AWS Service Catalog のアイコン

AWS Service Catalog Specialized2015年〜

A catalog service for delivering approved IT services across your organization via self-service

What It Does

AWS Service Catalog lets organizations create and manage a catalog of approved IT services, enabling end users to provision resources via self-service. Administrators define products based on CloudFormation templates or Terraform configurations, group them into portfolios, and publish them to specific users or teams. End users simply select a product from the catalog, and pre-approved resources are automatically provisioned.

Use Cases

Providing standardized development environments to dev teams, self-service deployment of analytics platforms for data science teams, automating initial environment setup for new hires, distributing compliance-ready infrastructure templates, standardizing common resources across multi-account environments, and resource provisioning with per-department cost controls.

Everyday Analogy

Think of an internal office supply catalog. If employees could freely choose any computer or equipment, management becomes chaotic. By selecting from an approved catalog and submitting a request, they're guaranteed to receive products that meet company standards. Service Catalog works the same way - IT publishes only approved resource configurations as a catalog, maintaining governance while enabling self-service.

What Is Service Catalog?

AWS Service Catalog bridges IT governance and self-service provisioning. In large organizations, letting developers freely create resources risks non-compliant configurations. But requiring IT approval for every resource slows development. Service Catalog solves this by publishing safe configuration templates as a catalog, balancing developer autonomy with organizational governance.
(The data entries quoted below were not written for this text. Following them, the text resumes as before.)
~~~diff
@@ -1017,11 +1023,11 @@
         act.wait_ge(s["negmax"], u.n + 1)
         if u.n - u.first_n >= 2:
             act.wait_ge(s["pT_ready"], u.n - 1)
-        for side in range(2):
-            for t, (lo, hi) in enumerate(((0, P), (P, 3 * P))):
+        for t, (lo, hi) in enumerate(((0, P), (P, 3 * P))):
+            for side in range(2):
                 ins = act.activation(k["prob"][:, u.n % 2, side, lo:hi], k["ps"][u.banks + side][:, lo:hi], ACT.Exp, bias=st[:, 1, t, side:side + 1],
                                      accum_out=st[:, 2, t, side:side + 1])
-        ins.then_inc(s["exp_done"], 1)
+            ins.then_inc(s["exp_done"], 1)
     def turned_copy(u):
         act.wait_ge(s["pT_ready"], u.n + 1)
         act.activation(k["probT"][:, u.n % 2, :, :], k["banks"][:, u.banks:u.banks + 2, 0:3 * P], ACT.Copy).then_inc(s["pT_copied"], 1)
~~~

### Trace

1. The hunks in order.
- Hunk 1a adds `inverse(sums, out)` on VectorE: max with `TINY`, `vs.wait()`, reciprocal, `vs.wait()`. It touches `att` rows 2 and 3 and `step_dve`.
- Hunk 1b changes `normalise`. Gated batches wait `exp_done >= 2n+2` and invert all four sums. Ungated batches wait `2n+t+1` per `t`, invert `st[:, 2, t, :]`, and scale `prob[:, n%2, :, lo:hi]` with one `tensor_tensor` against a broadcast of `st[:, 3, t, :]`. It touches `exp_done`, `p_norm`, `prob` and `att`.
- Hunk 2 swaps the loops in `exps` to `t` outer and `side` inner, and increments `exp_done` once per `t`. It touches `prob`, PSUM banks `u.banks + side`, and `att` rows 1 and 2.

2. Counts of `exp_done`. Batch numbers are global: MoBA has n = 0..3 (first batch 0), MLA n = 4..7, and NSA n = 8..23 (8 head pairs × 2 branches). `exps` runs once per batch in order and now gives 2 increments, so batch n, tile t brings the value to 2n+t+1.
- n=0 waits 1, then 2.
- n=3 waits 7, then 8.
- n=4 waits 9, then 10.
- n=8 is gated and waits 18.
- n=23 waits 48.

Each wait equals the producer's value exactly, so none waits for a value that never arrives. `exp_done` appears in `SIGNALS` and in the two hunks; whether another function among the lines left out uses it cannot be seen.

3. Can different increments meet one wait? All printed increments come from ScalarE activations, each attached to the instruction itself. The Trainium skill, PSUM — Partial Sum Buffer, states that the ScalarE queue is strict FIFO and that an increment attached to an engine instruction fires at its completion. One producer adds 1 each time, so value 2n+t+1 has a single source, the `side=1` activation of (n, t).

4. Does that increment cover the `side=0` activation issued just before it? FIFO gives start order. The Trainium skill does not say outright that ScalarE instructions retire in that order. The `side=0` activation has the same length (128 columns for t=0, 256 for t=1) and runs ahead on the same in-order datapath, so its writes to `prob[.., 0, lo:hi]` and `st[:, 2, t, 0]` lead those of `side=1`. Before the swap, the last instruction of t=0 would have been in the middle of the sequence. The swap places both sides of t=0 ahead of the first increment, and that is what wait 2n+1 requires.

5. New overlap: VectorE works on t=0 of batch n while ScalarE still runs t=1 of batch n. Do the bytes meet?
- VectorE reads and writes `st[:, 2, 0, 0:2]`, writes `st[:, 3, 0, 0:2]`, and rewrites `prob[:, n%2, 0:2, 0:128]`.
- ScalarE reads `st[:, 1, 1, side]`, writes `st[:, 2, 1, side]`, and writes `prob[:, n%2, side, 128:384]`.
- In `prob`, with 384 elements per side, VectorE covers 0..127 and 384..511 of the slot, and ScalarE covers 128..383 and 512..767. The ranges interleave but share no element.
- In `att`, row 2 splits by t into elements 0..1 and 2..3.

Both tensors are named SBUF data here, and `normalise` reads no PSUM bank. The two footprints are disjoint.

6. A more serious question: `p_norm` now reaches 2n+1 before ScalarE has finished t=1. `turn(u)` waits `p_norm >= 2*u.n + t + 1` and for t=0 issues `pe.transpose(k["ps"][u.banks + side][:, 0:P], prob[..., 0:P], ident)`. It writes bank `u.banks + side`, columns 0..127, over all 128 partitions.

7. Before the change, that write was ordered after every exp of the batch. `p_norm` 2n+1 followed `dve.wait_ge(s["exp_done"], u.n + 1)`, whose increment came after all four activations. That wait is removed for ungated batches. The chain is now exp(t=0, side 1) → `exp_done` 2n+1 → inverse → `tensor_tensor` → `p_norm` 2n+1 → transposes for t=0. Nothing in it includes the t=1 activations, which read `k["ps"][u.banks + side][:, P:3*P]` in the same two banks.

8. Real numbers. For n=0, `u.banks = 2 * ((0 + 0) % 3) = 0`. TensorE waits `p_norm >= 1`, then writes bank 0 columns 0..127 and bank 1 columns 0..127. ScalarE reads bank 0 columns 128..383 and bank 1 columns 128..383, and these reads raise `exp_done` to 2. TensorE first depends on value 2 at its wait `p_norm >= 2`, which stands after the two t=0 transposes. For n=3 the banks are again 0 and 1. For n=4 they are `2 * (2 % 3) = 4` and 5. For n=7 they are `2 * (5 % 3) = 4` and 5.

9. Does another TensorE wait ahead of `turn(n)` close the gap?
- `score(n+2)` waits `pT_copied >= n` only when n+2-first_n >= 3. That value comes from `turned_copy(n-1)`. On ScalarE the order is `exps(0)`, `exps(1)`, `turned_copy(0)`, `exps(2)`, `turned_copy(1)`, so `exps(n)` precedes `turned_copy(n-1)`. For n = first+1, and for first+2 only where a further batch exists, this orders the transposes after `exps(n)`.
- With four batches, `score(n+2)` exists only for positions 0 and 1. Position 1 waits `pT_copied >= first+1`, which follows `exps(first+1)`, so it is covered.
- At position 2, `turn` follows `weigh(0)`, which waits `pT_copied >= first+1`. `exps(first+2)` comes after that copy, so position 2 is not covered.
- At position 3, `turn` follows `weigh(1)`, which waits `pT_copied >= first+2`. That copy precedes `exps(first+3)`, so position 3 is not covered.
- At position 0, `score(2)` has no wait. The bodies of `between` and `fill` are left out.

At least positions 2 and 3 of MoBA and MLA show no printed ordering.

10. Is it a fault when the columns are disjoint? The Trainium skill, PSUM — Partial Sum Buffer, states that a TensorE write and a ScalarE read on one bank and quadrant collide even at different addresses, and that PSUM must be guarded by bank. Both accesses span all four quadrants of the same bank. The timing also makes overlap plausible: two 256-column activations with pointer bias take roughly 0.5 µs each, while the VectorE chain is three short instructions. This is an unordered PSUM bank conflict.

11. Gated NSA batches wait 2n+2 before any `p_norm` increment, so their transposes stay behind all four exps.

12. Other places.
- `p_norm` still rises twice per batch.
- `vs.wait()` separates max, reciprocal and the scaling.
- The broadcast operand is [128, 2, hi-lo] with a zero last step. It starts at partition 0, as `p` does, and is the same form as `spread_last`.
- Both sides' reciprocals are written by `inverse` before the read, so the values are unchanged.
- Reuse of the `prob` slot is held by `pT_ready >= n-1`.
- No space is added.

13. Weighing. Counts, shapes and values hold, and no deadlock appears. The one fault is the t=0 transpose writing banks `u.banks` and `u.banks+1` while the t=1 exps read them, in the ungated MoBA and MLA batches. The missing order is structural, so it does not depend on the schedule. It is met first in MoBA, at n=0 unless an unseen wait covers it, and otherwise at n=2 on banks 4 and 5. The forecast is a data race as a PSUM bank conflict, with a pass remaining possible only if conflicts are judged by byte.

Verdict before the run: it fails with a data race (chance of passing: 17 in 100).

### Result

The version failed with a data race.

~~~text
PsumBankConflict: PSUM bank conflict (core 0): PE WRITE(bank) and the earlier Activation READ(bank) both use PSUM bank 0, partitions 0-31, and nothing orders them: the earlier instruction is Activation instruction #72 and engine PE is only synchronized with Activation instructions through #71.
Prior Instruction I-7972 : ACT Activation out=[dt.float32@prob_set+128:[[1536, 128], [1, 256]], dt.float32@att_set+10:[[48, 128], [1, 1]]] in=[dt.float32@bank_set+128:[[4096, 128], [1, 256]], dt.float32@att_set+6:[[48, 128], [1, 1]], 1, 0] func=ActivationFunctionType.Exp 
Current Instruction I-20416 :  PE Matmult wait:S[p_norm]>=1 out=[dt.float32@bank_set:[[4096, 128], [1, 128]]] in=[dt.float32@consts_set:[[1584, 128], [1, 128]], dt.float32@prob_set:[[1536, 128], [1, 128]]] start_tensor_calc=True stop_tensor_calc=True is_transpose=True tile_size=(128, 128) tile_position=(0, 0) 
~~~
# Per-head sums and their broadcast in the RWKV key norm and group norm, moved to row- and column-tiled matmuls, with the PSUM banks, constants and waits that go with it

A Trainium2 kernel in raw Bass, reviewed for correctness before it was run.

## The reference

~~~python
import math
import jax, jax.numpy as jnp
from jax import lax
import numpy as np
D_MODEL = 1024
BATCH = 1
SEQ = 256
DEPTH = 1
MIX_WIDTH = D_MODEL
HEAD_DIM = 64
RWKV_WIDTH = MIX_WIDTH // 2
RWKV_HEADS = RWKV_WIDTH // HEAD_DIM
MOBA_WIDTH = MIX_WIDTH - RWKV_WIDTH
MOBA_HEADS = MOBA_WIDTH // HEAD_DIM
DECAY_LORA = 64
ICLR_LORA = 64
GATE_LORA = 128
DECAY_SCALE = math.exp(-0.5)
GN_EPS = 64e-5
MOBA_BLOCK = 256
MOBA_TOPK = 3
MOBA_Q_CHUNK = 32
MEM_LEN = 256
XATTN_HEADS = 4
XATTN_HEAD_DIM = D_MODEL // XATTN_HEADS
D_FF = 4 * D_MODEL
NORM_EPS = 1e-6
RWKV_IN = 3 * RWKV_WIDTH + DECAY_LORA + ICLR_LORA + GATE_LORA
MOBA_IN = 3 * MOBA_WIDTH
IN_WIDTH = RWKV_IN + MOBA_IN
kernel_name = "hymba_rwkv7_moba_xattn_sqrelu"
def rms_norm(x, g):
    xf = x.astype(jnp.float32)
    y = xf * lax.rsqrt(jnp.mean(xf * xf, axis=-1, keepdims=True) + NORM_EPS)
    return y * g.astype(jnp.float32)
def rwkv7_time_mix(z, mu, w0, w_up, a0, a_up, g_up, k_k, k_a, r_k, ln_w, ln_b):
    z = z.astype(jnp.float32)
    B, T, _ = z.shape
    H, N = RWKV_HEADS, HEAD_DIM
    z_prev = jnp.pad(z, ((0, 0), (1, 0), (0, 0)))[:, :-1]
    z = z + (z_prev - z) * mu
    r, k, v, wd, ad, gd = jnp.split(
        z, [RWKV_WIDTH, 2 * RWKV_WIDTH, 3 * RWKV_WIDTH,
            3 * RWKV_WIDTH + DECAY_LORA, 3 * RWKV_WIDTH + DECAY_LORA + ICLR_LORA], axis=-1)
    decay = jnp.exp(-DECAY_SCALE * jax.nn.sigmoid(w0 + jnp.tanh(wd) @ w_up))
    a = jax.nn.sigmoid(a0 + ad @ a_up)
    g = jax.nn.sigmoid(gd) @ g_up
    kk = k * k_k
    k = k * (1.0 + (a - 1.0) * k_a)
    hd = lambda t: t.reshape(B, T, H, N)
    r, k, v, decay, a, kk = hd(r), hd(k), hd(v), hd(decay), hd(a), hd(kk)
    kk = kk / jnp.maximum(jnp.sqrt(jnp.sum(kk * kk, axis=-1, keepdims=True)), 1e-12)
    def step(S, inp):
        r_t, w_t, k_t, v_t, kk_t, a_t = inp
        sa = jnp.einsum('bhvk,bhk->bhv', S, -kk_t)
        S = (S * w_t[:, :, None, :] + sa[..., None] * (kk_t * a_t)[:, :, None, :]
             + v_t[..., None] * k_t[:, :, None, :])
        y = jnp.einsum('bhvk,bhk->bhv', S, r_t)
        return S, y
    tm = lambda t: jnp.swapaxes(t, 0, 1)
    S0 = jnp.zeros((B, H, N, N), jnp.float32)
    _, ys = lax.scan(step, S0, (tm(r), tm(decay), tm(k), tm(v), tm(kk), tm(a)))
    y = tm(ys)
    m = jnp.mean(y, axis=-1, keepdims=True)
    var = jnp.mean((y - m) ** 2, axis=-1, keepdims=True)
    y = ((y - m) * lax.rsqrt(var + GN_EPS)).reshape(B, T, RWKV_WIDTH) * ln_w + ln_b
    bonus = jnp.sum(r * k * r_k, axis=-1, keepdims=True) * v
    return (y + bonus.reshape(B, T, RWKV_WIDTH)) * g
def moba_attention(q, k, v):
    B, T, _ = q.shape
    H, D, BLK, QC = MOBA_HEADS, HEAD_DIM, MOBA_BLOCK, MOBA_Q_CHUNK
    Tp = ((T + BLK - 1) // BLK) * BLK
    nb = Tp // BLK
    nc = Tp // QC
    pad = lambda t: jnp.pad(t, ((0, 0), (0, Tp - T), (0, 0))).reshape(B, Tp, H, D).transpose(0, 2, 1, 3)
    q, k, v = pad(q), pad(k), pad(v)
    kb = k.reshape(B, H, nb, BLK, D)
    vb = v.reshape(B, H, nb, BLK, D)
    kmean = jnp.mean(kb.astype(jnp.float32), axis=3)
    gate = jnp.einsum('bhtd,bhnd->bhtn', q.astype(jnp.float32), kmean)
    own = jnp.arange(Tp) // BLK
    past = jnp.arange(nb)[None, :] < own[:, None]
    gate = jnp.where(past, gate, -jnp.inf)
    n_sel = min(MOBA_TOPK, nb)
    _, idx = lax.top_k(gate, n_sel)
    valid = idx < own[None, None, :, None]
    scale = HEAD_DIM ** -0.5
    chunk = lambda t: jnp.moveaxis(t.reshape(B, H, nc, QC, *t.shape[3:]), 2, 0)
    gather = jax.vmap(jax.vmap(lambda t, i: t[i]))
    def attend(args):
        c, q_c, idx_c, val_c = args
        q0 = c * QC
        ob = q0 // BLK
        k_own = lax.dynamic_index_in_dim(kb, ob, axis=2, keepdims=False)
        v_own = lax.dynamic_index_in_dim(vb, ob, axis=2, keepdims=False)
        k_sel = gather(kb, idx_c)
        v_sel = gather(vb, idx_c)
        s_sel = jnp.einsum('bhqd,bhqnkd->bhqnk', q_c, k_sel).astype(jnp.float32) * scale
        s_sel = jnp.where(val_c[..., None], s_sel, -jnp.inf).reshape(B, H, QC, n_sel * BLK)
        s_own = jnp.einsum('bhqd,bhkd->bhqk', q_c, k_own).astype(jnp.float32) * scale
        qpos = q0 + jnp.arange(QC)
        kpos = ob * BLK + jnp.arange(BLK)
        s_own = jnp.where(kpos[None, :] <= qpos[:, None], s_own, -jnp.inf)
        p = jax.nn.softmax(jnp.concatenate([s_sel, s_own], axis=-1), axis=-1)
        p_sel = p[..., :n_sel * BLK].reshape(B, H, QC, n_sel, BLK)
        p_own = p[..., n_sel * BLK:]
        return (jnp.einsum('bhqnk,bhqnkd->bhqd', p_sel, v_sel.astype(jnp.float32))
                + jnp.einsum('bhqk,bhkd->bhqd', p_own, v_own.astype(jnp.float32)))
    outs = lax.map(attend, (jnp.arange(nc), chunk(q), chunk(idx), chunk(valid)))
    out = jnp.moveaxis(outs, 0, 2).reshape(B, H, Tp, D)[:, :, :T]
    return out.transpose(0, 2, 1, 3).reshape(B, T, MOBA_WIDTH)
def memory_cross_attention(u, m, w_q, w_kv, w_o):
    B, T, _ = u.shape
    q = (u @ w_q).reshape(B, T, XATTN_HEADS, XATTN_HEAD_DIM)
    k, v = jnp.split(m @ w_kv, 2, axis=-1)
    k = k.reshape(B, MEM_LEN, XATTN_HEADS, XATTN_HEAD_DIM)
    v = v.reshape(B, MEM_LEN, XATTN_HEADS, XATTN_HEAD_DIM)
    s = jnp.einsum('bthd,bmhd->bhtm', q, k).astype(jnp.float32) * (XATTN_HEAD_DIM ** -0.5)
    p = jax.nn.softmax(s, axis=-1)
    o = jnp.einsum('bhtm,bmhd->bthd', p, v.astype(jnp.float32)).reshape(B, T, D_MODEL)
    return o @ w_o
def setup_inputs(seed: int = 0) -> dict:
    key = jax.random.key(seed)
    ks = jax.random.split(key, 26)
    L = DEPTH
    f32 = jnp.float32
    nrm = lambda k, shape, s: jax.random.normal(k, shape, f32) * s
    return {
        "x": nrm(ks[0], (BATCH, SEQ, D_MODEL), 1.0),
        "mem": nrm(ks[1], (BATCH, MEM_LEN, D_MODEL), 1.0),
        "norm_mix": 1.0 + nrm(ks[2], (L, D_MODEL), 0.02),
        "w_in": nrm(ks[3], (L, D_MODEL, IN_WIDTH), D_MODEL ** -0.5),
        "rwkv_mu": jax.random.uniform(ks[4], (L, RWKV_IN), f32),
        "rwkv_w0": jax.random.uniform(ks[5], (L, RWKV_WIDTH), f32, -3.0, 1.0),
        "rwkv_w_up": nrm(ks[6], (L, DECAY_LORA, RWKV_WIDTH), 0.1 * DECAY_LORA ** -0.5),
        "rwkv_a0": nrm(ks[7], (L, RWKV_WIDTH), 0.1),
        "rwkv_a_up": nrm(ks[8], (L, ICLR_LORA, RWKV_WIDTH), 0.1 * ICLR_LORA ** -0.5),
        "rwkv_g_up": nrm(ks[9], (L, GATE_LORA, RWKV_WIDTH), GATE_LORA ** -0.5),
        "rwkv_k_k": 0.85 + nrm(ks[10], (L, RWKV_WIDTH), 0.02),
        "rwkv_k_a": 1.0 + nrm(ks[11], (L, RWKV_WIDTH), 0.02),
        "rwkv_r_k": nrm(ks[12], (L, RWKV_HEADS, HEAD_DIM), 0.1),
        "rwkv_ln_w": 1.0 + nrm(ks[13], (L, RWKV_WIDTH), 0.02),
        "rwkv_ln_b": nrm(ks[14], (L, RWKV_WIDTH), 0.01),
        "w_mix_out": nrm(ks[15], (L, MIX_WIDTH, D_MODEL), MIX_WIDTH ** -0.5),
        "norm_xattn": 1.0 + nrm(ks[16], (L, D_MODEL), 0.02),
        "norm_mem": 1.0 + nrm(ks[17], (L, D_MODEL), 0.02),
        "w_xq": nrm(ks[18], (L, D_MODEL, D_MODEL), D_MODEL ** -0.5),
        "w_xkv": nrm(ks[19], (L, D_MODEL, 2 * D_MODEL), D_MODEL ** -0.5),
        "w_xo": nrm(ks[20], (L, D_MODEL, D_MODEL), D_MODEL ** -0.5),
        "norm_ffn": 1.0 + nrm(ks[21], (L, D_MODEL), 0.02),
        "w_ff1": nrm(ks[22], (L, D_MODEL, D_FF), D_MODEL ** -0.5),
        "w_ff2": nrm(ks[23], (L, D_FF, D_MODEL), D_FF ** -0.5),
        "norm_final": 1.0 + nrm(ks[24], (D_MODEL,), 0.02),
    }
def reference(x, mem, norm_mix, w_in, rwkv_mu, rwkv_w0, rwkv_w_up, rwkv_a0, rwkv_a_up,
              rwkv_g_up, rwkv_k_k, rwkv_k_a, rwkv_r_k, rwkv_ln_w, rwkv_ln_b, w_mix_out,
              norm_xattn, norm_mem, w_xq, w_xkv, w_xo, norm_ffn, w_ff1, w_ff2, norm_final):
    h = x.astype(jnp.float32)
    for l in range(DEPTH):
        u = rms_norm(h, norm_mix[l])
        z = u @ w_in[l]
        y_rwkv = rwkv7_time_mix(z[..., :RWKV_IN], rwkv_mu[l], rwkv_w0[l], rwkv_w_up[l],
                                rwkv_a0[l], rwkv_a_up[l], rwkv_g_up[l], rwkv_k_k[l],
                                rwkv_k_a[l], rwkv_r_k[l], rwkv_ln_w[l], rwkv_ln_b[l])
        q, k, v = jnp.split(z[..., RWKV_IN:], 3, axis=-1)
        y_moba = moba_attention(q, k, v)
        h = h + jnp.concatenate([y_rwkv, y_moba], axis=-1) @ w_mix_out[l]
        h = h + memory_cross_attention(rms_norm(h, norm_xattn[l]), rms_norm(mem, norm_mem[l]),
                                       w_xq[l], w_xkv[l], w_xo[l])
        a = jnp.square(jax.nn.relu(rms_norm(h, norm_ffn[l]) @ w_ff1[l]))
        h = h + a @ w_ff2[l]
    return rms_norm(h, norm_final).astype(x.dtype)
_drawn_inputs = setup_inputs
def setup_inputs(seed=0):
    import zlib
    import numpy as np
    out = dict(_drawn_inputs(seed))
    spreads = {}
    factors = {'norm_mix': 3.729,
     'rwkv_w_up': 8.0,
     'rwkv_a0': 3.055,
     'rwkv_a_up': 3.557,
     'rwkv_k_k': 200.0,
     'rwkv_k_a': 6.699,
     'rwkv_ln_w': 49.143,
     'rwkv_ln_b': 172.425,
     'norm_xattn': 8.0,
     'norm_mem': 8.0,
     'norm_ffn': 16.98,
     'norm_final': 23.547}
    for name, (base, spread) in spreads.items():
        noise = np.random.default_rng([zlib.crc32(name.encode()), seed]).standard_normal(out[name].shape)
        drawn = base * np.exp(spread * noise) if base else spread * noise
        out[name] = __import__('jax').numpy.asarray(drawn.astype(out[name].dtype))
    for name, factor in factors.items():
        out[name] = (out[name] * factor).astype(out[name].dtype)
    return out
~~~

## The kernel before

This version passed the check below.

Managing Products and Portfolios

The core concepts in Service Catalog are Products and Portfolios. Products are defined from CloudFormation templates or Terraform configurations and support version control. Portfolios group multiple products and grant access to IAM users, groups, or roles. For example, a data analytics team portfolio might include Redshift clusters, Glue jobs, and S3 buckets, while a development team portfolio includes EC2 instances, RDS databases, and Lambda functions. For comprehensive best practices on managing products and portfolios, technical books on Amazon are recommended.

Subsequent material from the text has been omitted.